Seneca was the author of a Roman history extending from the commencement of the Civil Wars
to the close of the reign of Tiberius. To this work two allusions—one in Lactantius
(
Inst. vii. 15.14) and one in Suetonius (
Tib. 73)— must be referred. From the former we gather that,
like Tacitus, he commenced his history by a brief generalizing retrospect of Rome's entire
past, in which he compared the various epochs of her development to those of a human life.

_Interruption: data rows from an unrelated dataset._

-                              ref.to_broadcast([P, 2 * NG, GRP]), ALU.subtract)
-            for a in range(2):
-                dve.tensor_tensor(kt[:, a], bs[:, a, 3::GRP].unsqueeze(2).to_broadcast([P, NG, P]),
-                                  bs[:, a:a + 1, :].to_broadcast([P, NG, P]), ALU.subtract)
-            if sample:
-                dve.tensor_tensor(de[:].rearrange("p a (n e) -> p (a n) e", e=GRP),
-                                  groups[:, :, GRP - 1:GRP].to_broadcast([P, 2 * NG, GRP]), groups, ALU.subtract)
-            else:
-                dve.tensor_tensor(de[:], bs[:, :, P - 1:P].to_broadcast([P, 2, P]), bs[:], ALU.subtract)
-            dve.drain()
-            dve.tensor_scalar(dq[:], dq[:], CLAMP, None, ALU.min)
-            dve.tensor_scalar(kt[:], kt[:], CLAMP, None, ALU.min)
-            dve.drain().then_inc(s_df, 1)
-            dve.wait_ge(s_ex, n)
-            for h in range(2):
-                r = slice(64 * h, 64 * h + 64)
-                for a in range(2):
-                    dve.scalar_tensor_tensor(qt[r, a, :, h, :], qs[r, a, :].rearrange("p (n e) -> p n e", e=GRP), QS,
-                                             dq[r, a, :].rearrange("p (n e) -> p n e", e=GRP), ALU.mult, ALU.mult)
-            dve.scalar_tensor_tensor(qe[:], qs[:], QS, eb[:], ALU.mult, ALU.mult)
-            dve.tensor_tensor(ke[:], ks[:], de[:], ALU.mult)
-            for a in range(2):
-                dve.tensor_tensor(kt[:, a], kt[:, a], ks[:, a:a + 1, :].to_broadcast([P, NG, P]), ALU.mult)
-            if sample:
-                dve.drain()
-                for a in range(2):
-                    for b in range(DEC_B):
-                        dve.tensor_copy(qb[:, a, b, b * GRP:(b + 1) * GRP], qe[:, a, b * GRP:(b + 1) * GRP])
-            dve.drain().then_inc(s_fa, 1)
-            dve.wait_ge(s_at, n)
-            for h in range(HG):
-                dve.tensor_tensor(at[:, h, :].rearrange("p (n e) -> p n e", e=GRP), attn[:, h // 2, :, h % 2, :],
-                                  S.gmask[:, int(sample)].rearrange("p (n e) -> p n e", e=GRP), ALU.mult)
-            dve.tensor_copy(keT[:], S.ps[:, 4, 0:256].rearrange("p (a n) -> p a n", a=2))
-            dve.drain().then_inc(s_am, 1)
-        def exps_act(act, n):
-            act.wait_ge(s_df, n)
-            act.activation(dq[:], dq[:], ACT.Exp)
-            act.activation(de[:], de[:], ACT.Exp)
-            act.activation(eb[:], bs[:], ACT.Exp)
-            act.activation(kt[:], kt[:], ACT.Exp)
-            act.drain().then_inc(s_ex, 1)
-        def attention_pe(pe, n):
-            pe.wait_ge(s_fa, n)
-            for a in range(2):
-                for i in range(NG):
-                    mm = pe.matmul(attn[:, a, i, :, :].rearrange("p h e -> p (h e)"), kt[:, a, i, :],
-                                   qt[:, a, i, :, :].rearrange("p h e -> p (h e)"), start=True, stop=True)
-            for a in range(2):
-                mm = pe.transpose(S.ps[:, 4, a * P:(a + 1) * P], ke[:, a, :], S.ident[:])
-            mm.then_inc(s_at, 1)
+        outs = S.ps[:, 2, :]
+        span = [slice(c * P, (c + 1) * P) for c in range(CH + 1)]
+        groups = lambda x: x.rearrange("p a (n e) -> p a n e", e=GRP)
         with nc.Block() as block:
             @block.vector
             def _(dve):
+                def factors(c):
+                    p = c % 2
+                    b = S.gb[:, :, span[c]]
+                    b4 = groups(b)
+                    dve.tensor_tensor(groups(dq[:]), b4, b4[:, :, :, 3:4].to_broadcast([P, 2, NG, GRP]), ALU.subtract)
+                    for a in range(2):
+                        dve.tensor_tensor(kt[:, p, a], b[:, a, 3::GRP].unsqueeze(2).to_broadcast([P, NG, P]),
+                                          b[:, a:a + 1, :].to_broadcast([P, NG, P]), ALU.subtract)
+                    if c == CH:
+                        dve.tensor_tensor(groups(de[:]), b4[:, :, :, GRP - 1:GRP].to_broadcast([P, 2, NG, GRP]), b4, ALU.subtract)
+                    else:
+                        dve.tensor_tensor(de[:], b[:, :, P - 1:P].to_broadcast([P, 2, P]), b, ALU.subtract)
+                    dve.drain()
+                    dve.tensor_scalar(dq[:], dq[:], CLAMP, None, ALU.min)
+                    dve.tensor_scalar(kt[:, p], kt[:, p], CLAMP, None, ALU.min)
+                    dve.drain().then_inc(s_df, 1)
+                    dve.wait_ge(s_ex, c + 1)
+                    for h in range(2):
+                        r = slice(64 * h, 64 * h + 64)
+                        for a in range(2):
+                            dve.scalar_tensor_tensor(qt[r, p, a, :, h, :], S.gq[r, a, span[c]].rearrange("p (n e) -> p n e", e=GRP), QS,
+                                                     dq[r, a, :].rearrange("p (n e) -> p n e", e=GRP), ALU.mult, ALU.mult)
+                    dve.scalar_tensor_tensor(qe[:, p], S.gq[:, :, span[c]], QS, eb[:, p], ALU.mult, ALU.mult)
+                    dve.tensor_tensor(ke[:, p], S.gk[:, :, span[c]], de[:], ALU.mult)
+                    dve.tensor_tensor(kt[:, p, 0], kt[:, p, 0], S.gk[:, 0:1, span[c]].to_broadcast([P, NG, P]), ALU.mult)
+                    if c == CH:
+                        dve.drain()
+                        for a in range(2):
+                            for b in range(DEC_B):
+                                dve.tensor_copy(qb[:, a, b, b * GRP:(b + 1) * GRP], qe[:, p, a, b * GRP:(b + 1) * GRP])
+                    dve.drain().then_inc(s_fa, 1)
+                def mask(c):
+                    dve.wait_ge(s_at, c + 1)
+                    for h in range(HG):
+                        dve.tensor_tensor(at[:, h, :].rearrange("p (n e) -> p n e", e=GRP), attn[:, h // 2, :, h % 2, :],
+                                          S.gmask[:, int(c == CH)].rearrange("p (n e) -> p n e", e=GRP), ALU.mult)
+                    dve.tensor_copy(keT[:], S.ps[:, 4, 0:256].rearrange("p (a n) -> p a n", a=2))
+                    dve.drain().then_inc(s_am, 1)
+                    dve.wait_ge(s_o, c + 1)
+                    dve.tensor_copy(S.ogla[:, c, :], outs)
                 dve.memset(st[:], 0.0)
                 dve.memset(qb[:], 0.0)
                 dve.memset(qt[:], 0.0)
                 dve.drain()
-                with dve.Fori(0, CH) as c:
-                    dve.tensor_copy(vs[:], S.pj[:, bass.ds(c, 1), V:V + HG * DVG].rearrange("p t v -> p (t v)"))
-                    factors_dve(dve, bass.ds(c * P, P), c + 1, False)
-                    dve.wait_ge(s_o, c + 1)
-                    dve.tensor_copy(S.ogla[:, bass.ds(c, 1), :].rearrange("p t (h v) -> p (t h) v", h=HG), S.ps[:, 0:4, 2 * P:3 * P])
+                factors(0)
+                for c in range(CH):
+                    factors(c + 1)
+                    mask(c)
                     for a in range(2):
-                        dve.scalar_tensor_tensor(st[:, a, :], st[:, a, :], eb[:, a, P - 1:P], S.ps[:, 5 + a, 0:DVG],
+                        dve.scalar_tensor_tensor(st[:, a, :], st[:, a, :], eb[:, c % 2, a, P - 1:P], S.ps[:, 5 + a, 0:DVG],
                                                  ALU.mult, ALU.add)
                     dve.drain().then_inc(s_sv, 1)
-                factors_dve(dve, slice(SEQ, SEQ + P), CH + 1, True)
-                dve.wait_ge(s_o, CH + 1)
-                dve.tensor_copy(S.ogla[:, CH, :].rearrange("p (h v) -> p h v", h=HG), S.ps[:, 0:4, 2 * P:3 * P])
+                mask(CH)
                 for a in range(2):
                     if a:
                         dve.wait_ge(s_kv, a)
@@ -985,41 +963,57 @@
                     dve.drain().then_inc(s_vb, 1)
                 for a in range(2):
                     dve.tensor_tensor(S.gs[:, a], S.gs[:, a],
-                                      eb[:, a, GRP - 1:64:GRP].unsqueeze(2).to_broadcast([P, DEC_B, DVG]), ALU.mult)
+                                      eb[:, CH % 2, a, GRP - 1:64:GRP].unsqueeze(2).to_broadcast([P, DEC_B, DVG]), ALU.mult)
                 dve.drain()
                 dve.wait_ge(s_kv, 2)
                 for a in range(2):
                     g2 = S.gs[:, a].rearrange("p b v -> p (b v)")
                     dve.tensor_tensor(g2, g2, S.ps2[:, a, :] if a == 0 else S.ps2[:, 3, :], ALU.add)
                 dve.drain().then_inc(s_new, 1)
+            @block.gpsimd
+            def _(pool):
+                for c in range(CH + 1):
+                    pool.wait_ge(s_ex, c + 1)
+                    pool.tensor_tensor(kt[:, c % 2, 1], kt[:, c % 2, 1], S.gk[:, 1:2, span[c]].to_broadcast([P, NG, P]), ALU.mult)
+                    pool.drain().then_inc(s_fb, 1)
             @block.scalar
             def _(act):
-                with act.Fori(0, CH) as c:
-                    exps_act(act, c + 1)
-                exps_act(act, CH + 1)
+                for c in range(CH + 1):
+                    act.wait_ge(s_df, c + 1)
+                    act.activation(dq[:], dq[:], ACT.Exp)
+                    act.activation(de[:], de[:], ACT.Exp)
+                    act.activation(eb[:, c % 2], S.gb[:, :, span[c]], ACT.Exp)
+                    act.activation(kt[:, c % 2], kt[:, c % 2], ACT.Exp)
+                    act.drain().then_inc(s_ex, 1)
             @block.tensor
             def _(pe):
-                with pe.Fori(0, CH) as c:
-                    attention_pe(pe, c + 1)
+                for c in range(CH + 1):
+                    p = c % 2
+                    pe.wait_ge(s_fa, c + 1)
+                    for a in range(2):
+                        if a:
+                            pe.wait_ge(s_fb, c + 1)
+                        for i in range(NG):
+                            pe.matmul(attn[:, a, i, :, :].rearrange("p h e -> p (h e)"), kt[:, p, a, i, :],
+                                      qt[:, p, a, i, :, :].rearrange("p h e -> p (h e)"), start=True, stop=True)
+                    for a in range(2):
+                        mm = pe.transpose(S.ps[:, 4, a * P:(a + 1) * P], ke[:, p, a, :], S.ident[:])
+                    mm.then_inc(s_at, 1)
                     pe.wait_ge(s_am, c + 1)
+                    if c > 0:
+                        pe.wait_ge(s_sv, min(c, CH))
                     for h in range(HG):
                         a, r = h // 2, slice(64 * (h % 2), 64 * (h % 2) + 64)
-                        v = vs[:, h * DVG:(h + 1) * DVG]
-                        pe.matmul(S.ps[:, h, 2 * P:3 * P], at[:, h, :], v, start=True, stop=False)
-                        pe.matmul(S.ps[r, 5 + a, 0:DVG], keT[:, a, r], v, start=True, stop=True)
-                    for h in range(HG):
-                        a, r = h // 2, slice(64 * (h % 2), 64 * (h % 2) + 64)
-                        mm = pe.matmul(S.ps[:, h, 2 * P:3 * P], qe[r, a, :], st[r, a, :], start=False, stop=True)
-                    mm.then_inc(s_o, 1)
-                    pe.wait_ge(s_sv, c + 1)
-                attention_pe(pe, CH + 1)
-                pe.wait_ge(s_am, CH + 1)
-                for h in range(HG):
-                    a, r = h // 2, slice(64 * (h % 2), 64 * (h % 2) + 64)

Lucius Seneca, in a fragment of a lost biography of his father, claims for it a place among
the literary monuments of the age; but with some diffidence, as if conscious that his filial
piety overpowered his critical judgment. At all events, we hear nothing of it from any other
source. His other work, a series of reminiscences of contemporary rhetoricians, written in his
old age, has, to a great extent, survived. It consists of ten books of
Controversiae, or discussions of legal cases, and one book of
Suasoriae, or themes for rhetorical declamation. The
Suasoriae
were written last, but come first in order of publication from grounds of educational
convenience. The commencement is lost. The first, second, ninth, and tenth books of
Controversiae, with their prefaces, are almost perfect. The gaps in the other
books are partially filled up by an abridgment (
excerpta) of the fourth
or fifth century, the prefaces to books v., vi., and viii., however, being lost. These
prefaces are by far the most interesting portion of the work. They are written by Seneca in
his own person, and contain, besides pleasant commonplaces and sallies of
genial humour, many valuable criticisms of the different speakers quoted, expressed in a pure
and classical Latin. The
Controversiae, which are almost entirely made up of
quotations, are for the most part treated under three heads: first, the
Sententiae, or opinions of the rhetoricians as to the applicability of the law
to the question proposed; second, the
Divisio, or distribution of the legal
argument into its various points or subdivisions, each of which is considered separately; and
thirdly, the
Colores, or pleas for consideration, which, while admitting the
fact, extenuate its gravity or alter its legal complexion.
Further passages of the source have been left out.